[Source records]
::::::::

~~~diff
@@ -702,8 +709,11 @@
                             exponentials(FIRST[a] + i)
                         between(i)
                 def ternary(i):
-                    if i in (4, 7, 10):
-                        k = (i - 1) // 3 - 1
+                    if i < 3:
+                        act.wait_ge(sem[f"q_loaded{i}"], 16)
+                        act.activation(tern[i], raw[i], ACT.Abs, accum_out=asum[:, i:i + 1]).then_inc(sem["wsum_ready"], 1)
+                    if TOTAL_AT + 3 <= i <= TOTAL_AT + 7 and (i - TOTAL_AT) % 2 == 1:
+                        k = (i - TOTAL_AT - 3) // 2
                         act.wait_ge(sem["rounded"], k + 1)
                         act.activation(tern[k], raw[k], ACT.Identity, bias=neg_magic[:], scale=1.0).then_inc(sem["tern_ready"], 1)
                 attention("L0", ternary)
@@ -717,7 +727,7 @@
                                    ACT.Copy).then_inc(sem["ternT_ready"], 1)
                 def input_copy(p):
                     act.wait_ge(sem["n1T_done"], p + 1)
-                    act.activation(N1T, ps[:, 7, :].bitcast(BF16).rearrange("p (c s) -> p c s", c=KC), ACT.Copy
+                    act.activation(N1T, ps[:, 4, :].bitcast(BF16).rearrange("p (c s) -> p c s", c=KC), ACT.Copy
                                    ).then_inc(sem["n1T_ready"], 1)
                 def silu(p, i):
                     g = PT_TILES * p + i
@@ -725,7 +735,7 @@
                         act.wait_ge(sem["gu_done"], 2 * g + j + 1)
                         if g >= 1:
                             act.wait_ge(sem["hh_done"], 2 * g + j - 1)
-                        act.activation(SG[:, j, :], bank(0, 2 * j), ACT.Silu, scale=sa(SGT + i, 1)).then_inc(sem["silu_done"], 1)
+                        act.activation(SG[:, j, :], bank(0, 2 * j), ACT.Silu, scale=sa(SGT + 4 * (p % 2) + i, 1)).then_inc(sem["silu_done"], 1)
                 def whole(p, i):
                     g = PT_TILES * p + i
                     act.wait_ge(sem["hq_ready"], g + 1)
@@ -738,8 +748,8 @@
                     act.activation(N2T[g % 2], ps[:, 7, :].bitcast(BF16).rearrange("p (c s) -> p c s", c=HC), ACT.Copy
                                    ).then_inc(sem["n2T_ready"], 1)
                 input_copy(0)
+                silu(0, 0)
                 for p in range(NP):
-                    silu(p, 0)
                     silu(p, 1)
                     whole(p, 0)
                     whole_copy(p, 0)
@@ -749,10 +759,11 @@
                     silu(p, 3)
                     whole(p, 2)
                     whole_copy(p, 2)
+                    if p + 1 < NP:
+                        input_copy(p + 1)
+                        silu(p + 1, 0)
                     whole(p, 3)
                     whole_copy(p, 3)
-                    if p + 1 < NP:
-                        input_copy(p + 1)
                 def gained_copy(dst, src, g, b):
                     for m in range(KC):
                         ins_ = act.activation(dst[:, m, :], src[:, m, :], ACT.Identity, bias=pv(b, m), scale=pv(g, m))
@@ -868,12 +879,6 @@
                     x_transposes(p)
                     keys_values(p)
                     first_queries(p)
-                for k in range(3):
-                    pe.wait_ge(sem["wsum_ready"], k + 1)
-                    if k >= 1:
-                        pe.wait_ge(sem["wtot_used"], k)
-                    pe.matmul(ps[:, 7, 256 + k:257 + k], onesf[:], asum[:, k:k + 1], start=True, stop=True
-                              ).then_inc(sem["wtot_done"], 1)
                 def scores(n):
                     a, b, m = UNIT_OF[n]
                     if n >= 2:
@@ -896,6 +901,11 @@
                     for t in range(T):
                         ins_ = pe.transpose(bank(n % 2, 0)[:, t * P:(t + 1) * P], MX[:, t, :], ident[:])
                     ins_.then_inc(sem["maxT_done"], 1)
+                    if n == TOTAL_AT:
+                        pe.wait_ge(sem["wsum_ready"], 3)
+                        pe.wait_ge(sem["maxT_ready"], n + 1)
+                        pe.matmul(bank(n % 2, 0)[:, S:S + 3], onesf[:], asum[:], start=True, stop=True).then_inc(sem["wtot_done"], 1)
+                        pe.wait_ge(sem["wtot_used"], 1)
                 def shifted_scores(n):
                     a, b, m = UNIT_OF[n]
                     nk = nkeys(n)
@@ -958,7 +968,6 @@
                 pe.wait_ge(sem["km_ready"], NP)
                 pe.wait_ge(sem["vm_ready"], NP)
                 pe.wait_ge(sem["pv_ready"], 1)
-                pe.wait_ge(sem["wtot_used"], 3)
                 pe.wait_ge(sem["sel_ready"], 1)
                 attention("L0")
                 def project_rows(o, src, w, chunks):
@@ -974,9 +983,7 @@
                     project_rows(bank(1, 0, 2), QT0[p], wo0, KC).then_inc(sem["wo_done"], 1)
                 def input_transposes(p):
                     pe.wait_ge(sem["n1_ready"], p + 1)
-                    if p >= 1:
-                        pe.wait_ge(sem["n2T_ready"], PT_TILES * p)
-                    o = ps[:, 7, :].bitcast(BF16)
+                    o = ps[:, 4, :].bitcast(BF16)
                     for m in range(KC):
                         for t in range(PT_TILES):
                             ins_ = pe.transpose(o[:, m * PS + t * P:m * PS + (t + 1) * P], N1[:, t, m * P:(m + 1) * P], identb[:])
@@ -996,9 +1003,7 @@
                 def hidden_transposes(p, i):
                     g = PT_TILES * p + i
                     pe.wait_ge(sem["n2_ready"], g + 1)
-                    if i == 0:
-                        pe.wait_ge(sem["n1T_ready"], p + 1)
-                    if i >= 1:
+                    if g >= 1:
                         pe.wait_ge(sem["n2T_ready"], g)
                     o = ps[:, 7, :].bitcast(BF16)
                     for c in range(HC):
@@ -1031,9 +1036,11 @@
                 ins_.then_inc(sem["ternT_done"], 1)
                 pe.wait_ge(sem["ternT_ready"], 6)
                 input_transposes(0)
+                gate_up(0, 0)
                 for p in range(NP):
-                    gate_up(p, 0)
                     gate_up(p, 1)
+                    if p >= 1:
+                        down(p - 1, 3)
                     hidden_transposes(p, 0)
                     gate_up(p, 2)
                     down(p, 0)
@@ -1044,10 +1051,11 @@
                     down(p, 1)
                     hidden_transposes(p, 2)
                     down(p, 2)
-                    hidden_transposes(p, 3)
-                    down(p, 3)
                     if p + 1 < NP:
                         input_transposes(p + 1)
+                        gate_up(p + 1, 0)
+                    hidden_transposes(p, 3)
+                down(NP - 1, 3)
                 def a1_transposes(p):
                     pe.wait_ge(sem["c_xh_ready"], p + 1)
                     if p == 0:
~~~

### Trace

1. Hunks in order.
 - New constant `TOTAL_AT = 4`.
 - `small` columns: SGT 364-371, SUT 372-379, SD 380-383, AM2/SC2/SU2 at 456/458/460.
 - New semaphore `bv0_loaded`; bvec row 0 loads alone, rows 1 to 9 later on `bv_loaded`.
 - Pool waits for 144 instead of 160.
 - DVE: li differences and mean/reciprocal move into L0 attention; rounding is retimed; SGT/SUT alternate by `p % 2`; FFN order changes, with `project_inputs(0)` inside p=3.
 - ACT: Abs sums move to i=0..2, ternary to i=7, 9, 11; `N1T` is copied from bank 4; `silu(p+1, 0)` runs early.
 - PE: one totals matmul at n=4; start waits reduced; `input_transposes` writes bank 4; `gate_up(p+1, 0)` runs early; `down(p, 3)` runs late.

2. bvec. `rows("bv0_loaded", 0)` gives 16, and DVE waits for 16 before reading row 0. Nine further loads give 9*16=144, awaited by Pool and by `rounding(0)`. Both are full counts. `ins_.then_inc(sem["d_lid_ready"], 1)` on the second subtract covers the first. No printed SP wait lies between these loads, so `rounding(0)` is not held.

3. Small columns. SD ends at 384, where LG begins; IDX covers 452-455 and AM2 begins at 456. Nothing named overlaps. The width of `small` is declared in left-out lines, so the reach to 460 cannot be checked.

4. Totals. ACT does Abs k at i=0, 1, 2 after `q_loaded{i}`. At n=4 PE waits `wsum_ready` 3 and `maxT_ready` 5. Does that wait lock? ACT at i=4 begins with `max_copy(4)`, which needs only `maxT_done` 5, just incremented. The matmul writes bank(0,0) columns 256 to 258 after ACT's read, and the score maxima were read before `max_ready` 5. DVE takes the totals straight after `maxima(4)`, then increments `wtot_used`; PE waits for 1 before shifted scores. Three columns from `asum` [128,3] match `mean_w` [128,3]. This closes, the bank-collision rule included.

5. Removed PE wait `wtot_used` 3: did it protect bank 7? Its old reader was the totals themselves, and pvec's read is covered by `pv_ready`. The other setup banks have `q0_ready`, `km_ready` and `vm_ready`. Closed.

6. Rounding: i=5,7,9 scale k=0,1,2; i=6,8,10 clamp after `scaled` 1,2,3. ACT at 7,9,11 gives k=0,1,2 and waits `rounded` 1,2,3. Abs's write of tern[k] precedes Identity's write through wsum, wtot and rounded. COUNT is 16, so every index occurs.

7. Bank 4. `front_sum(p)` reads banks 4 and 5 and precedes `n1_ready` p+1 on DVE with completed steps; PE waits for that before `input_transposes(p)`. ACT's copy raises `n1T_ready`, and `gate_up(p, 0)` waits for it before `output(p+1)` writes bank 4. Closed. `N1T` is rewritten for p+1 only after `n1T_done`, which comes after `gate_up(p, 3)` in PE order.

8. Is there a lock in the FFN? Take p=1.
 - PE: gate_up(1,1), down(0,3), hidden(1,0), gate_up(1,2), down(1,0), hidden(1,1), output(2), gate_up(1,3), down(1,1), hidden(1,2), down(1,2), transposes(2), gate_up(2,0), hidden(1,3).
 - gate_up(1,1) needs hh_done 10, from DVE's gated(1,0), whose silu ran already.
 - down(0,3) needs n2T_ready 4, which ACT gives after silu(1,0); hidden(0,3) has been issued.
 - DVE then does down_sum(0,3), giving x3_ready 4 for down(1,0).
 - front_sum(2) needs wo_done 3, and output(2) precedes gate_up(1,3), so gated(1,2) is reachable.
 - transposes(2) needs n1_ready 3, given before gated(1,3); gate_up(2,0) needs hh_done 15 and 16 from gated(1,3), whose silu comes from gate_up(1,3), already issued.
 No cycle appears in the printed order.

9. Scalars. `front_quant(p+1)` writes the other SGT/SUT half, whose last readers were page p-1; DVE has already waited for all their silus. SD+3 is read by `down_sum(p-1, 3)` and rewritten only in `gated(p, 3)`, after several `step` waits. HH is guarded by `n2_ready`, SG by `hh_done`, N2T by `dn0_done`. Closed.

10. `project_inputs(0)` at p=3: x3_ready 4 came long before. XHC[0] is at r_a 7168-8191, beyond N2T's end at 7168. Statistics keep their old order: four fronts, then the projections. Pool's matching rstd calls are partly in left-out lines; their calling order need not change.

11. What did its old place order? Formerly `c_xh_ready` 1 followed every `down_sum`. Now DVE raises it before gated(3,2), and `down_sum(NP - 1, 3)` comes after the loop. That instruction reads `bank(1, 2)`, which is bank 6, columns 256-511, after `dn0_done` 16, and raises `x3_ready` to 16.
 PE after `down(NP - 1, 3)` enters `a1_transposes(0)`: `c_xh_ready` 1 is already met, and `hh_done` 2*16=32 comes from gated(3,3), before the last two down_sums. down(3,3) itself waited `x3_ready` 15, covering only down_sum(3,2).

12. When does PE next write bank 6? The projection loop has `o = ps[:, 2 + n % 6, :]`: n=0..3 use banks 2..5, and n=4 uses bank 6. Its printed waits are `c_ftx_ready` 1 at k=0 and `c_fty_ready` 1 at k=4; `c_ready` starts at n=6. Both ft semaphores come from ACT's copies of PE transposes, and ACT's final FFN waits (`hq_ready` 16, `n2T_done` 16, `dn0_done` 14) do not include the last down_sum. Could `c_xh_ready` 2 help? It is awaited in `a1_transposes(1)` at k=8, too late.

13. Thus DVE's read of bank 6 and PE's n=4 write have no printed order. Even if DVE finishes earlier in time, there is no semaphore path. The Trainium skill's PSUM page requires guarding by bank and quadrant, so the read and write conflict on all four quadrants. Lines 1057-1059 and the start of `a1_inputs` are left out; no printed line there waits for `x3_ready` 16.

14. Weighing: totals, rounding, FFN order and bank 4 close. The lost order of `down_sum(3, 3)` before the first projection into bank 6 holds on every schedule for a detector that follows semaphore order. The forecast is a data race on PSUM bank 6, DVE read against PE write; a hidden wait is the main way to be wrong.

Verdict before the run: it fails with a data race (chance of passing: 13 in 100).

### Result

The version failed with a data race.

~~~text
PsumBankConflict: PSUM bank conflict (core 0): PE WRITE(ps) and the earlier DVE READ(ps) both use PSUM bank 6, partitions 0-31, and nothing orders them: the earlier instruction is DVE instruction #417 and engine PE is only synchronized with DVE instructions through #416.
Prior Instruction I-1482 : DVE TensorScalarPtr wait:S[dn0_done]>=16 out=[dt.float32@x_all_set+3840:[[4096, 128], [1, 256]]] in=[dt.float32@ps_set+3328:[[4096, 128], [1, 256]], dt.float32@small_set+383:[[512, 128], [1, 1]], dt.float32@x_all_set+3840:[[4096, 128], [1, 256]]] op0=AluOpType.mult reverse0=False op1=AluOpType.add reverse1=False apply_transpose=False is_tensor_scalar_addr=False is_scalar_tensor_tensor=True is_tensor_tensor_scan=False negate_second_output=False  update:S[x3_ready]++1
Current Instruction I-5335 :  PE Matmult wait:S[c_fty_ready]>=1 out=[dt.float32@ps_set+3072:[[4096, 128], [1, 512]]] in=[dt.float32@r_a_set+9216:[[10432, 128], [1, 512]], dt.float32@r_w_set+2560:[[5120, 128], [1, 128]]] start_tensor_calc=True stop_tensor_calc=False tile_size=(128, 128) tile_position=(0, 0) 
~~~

::::::::

• _ACTIVITY_
Go through the records above and copy each line where "raises" is found.

• _TASK SOLUTION_
7. Bank 4. `front_sum(p)` reads banks 4 and 5 and precedes `n1_ready` p+1 on DVE with completed steps; PE waits for that before `input_transposes(p)`. ACT's copy raises `n1T_ready`, and `gate_up(p, 0)` waits for it before `output(p+1)` writes bank 4. Closed. `N1T` is rewritten for p+1 only after `n1T_done`, which comes after `gate_up(p, 3)` in PE order.
11. What did its old place order? Formerly `c_xh_ready` 1 followed every `down_sum`. Now DVE raises it before gated(3,2), and `down_sum(NP - 1, 3)` comes after the loop. That instruction reads `bank(1, 2)`, which is bank 6, columns 256-511, after `dn0_done` 16, and raises `x3_ready` to 16.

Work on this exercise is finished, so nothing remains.